🎛️ PWM - LED Dimming and Motor Speed Control

📊 What is PWM (Pulse Width Modulation)?

PWM rapidly turns a digital pin ON and OFF to create an average voltage between 0V and 3.3V. The percentage of time the signal is HIGH is called the duty cycle.

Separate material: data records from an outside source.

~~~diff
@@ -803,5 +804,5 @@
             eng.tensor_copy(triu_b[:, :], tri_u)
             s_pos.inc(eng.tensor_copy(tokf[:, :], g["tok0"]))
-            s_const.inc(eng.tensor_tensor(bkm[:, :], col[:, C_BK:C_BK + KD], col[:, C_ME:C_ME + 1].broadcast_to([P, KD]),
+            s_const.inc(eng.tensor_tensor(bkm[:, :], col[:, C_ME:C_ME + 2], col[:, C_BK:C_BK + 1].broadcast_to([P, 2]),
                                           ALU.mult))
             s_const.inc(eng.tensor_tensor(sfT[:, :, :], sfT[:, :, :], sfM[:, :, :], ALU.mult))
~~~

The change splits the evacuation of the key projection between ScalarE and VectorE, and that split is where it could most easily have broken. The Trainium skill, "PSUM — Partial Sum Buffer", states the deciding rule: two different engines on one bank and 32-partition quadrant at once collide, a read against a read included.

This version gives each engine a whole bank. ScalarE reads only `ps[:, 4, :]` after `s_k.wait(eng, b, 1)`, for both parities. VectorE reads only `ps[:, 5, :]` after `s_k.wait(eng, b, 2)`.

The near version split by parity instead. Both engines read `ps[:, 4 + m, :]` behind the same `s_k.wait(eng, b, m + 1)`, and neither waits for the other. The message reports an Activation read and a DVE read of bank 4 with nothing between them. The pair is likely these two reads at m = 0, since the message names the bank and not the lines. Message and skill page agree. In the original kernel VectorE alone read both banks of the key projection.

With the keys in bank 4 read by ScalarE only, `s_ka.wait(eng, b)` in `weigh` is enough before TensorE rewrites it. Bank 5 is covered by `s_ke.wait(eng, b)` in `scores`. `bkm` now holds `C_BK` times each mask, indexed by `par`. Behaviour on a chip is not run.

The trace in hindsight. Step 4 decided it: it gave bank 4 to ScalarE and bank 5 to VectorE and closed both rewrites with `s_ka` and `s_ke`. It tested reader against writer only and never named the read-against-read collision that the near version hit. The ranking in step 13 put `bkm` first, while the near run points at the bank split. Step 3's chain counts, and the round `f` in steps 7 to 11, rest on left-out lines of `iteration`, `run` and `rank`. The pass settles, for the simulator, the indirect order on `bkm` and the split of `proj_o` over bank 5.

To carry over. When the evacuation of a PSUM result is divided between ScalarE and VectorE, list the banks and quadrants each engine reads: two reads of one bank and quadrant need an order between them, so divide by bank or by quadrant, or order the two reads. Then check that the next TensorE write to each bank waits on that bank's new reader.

📖 ESP32 PWM Complete Guide (LEDC)

/*
 * ESP32 PWM - Complete Guide
 * Dims an LED smoothly up and down
 * 
 * ESP32 has 16 independent PWM channels!
 * 
 * Circuit:
 * LED anode (long leg) → 220Ω resistor → GPIO4
 * LED cathode (short leg) → GND
 * 
 * Author: OceanRemote Education
 */

#include 

// ========== PWM CONFIGURATION ==========
const int ledPin = 4;           // GPIO pin for LED
const int pwmChannel = 0;       // PWM channel (0-15)
const int pwmFreq = 5000;       // Frequency in Hz (5000 = 5kHz)
const int pwmResolution = 8;    // Resolution in bits (8-bit = 0-255)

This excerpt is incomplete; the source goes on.